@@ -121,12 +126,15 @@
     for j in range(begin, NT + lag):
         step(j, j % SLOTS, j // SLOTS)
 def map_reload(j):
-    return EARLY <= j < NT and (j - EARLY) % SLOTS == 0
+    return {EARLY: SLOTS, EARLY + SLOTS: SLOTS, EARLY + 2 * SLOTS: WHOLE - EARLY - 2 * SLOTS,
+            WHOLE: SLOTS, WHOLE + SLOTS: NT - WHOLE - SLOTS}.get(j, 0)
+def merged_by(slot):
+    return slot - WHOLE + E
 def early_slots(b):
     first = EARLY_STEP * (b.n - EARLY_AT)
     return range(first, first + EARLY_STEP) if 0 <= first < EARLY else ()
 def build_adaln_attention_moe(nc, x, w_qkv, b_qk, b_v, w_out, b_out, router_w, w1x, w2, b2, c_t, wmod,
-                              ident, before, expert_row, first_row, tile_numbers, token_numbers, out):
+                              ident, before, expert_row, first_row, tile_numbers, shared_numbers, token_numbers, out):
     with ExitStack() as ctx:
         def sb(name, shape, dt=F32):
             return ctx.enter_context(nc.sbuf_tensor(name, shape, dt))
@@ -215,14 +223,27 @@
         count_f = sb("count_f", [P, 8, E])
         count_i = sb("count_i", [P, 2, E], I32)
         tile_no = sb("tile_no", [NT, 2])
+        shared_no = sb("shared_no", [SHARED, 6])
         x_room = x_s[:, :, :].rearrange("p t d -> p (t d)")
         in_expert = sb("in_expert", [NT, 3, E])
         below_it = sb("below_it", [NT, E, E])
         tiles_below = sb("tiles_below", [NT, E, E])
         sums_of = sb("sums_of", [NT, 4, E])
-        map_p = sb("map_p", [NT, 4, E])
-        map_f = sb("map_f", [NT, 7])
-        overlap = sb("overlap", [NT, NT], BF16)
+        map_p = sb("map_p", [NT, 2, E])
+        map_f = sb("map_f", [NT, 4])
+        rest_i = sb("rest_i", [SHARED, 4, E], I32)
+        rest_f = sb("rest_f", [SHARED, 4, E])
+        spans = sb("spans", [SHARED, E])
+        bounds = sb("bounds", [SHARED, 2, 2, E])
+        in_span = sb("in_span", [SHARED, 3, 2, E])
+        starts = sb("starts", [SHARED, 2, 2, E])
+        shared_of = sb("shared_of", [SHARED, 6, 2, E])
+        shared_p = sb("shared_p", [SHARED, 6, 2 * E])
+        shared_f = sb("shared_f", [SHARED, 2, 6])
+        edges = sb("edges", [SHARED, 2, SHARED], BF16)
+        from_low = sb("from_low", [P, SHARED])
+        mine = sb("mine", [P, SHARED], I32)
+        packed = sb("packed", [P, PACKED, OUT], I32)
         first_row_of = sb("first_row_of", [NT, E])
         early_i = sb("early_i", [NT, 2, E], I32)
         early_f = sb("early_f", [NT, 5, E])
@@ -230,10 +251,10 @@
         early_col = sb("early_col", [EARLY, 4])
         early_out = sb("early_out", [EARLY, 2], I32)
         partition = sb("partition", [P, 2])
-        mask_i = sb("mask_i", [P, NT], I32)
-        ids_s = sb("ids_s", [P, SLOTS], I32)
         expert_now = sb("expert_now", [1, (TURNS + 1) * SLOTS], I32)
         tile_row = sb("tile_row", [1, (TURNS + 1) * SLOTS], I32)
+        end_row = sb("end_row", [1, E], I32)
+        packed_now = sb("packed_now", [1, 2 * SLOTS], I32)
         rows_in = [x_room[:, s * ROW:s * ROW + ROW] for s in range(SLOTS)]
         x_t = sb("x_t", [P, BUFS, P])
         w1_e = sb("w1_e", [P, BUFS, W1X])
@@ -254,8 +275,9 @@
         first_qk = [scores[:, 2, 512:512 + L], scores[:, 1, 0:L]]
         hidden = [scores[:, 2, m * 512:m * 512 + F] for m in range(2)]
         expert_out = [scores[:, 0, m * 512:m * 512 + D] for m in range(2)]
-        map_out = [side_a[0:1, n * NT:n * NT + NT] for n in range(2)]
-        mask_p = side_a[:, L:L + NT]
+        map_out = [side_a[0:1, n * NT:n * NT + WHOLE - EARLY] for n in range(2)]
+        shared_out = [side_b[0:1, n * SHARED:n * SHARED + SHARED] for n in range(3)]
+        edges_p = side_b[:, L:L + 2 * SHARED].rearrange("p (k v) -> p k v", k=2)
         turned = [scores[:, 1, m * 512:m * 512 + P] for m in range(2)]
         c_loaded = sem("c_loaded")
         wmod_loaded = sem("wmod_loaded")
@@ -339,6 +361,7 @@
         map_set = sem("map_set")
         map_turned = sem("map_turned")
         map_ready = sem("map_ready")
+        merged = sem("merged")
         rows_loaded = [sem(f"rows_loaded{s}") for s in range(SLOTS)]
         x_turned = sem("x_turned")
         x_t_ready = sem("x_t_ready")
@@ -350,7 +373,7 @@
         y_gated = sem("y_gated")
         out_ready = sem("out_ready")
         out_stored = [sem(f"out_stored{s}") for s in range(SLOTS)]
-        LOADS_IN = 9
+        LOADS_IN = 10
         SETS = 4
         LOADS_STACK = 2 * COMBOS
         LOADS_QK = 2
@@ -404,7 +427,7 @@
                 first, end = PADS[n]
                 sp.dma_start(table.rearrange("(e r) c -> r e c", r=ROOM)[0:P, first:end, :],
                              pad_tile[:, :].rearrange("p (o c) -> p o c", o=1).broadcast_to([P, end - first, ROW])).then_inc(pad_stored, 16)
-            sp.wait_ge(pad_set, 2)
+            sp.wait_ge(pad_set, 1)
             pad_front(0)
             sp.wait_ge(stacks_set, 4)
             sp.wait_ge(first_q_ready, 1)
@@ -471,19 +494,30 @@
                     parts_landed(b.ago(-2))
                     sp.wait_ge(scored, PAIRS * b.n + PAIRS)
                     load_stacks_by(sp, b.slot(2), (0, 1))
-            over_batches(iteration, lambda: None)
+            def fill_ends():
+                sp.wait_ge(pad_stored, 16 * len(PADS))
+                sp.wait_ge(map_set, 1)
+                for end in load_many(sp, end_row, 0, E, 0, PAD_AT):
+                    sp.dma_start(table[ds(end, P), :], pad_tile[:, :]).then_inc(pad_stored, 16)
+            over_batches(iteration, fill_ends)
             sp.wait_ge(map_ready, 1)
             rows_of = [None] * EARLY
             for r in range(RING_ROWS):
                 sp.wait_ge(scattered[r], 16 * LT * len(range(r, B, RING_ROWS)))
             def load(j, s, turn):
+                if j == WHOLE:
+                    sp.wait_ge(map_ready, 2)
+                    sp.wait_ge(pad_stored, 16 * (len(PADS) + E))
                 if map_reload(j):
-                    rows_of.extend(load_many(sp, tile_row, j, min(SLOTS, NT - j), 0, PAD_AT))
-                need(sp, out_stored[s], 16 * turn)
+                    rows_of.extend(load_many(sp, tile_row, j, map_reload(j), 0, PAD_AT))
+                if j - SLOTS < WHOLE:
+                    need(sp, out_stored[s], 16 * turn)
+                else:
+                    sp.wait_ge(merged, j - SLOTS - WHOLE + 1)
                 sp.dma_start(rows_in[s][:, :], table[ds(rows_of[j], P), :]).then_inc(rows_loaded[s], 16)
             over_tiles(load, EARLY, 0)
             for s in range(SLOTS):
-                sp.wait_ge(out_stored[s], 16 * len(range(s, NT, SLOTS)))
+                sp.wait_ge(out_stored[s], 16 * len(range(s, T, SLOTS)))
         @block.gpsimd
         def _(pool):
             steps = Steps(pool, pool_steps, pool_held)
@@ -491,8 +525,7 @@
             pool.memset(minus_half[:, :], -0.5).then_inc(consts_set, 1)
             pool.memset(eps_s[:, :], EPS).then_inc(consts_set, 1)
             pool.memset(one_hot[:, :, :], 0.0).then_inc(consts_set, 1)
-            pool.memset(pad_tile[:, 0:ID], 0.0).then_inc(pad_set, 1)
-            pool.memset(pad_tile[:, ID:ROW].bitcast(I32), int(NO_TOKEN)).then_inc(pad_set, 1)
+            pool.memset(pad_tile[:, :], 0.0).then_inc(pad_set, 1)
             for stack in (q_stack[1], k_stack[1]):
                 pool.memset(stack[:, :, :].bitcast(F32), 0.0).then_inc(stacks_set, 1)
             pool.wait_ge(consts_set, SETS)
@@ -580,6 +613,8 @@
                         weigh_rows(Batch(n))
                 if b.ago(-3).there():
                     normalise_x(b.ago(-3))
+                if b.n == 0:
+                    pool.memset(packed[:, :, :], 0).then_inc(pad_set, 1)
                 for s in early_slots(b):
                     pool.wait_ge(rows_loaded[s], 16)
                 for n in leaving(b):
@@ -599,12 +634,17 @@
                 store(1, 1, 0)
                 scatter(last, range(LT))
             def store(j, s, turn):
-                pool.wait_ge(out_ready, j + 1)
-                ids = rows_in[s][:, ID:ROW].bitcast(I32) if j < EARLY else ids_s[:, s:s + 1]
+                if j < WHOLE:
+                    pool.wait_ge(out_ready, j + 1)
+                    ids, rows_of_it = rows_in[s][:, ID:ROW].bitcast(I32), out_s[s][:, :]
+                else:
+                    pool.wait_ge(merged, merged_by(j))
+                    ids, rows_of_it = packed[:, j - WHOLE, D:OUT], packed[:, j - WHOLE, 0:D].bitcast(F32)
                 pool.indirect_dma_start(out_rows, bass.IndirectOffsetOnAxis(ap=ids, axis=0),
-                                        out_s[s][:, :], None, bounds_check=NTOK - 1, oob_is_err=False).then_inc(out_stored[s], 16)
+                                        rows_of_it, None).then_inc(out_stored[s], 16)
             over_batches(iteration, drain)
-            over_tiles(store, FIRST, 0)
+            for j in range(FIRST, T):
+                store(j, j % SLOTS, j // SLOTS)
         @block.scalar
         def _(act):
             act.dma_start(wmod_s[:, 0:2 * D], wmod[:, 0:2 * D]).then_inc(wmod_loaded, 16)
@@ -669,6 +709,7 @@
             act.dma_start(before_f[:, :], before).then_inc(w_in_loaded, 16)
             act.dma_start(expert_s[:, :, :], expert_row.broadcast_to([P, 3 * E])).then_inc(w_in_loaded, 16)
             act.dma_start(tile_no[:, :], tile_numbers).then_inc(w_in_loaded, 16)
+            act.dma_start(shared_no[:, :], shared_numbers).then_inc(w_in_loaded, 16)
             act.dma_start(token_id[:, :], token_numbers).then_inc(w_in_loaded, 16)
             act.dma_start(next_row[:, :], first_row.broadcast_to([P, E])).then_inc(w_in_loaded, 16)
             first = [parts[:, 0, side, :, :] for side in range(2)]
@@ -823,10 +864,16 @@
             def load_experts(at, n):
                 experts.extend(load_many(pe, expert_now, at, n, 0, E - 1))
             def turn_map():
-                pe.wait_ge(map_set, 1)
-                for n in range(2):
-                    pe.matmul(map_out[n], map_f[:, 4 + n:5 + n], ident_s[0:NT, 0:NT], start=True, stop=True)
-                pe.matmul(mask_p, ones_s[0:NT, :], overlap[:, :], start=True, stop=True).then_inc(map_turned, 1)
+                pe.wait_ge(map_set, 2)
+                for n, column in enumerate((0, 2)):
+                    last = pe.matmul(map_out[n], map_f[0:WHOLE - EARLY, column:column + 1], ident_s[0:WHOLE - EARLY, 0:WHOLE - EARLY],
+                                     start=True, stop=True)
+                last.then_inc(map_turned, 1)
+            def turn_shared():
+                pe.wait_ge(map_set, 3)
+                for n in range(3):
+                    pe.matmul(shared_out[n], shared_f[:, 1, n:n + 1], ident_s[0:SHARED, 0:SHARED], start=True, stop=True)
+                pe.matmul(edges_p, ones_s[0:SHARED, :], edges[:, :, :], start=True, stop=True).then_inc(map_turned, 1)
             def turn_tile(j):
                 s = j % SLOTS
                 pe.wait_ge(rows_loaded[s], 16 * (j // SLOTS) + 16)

☆ ☆ ☆ ☆ ☆ ☆ ☆

- EXERCISE GOAL -
Copy the lines above exactly. Start with the line containing "map_reload(j), 0, PAD_AT))", end with the line containing "-491,8 +525,7 @@", and include both.

- EXERCISE RESULT -
+                    rows_of.extend(load_many(sp, tile_row, j, map_reload(j), 0, PAD_AT))
+                if j - SLOTS < WHOLE:
+                    need(sp, out_stored[s], 16 * turn)
+                else:
+                    sp.wait_ge(merged, j - SLOTS - WHOLE + 1)
                 sp.dma_start(rows_in[s][:, :], table[ds(rows_of[j], P), :]).then_inc(rows_loaded[s], 16)
             over_tiles(load, EARLY, 0)
             for s in range(SLOTS):
-                sp.wait_ge(out_stored[s], 16 * len(range(s, NT, SLOTS)))
+                sp.wait_ge(out_stored[s], 16 * len(range(s, T, SLOTS)))
         @block.gpsimd
         def _(pool):
             steps = Steps(pool, pool_steps, pool_held)
@@ -491,8 +525,7 @@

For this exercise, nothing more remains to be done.